TENGU (20 victims): Named after a figure from Japanese mythology. Appeared in late 2025 and hasn’t slowed down.
The ransomware ecosystem isn’t consolidating. It’s doing the opposite. Law enforcement takes down one group and affiliates scatter to form new operations. That many active groups in a single month tells you where things are headed.
What this means for security teams
If your company is in any of the top 15 industries listed above, your sector is getting hit hard. Make sure you’re monitoring for stolen credentials that could give attackers initial access. Most ransomware groups buy credentials from infostealer malware logs rather than breaking in themselves.
If your company is in the US, you’re in the most targeted country. Nearly half of all attacks hit American organizations.
With dozens of active groups, you can’t just track the big names. Smaller operations hit targets too, and they often have weaker operational security. Your leaked credentials are more likely to end up on public forums rather than private channels.
There’s a gap between when credentials get stolen and when ransomware gets deployed. Attackers buy access, move laterally, then deploy ransomware. That process takes days to weeks. Dark web monitoring can detect your credentials in that window. That gives you time to reset passwords and revoke sessions.
Methodology
This data reflects publicly claimed victims only. The actual number of attacks is higher because:
- Many victims pay before being listed publicly
- Some groups operate private negotiation channels without public leak sites
- Not all ransomware attacks involve data theft or public claims
When multiple groups claim the same victim, we count it once. Industry and country are based on the company’s primary business and headquarters.
This report covers January 1-31, 2026. Data was collected from Breachsense’s continuous monitoring of ransomware leak sites.
This is the first in a series of monthly threat briefs from Breachsense. For real-time ransomware and credential monitoring, book a demo.
January 2026 Ransomware FAQ
Breachsense tracked 677 companies listed on ransomware groups’ leak sites in January 2026. This represents claimed victims from 58 distinct groups across 60 countries. The actual number of attacks is likely higher since many victims pay ransoms before being publicly listed.
Qilin claimed 107 victims in January 2026, nearly double the second-place group. Akira was second with 71 victims, followed by CL0P with 68. Sinobi, a newer group, placed fourth with 56 claimed victims.
The United States accounted for 48.6% of all ransomware victims in January 2026 (329 companies). The UK was second with 43 victims (6.4%), followed by Canada with 29 (4.3%) and Germany with 26 (3.8%).
Manufacturing companies were the most targeted sector in January 2026 with 57 victims.

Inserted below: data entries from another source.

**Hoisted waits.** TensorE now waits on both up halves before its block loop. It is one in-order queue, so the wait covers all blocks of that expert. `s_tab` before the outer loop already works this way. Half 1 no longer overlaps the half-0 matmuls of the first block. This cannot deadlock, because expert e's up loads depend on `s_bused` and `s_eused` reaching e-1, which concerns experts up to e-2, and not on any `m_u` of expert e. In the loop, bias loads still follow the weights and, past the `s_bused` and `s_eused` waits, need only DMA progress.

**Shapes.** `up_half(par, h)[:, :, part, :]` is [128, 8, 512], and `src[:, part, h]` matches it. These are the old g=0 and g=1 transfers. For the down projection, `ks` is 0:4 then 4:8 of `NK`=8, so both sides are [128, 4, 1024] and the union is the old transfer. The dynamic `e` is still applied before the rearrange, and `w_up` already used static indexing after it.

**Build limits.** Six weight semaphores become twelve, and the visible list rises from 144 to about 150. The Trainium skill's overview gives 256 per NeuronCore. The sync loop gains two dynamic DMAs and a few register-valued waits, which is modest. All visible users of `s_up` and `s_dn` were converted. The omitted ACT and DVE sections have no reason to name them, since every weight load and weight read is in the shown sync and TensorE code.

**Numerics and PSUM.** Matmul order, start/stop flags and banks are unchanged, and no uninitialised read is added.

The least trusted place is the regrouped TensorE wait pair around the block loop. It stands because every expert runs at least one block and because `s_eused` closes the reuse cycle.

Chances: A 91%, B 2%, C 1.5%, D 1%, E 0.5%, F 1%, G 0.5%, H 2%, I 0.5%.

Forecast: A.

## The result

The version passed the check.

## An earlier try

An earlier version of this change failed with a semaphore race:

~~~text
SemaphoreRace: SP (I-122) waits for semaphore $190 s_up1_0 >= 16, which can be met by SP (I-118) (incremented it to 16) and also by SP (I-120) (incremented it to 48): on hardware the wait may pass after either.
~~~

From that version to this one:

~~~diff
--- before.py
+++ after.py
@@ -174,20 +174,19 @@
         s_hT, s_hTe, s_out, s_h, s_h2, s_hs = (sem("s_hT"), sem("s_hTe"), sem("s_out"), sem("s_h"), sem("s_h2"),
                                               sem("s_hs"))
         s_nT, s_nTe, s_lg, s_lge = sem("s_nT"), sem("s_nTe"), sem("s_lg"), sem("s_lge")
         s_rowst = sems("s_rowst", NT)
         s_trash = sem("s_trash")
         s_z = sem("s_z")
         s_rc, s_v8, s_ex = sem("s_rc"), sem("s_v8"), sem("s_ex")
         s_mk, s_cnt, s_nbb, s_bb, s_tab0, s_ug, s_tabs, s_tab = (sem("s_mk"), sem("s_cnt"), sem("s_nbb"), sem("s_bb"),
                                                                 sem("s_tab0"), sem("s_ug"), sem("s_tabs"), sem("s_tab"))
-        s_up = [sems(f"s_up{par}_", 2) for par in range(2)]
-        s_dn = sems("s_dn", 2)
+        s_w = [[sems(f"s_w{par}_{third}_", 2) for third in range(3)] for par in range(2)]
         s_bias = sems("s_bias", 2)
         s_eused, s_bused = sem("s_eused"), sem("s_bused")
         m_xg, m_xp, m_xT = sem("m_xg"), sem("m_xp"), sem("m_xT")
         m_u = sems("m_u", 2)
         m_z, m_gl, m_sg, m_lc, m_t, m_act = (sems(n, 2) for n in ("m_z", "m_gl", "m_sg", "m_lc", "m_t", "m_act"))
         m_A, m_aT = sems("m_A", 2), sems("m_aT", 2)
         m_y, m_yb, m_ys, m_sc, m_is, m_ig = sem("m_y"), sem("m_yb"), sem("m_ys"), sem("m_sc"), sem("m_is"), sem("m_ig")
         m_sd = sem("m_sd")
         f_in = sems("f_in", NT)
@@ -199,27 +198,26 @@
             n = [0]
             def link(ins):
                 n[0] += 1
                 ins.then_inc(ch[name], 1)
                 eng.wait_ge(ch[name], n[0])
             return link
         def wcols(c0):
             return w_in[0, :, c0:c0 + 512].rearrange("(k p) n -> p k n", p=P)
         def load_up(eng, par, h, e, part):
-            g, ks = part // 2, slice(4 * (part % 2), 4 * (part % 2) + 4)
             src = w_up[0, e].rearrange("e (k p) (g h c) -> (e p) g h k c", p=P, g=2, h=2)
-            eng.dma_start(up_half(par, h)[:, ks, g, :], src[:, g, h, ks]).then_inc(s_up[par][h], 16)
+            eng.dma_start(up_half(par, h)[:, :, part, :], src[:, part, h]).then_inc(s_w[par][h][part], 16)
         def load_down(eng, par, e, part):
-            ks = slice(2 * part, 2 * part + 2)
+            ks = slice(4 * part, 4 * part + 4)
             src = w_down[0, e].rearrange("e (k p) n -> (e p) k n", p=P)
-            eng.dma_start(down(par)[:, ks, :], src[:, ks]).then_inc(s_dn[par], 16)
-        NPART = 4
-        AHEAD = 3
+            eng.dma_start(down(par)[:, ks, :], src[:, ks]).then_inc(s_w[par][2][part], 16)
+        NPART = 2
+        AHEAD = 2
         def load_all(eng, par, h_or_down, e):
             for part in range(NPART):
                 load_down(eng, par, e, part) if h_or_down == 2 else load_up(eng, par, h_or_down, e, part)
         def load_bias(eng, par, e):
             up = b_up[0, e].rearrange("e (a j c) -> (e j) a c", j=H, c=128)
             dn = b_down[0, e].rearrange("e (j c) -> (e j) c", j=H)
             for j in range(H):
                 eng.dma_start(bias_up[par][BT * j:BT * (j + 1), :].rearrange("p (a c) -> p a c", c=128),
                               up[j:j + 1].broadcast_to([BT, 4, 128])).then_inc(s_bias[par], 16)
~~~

Construction followed with 44, then technology (41) and healthcare (40). Finance had 34 victims and legal services had 32.
Early data suggests yes. January 2026’s 677 victims exceeded the 2025 monthly average of 609 by 11%. Breachsense tracked 7,308 total ransomware victims in 2025. If January’s pace holds, 2026 would see over 8,100 victims.
Most ransomware groups buy stolen credentials from infostealer malware logs rather than breaking in themselves. There’s often a gap of days to weeks between when credentials are stolen and when ransomware gets deployed. Monitoring for leaked credentials can help you catch and reset them before attackers use them.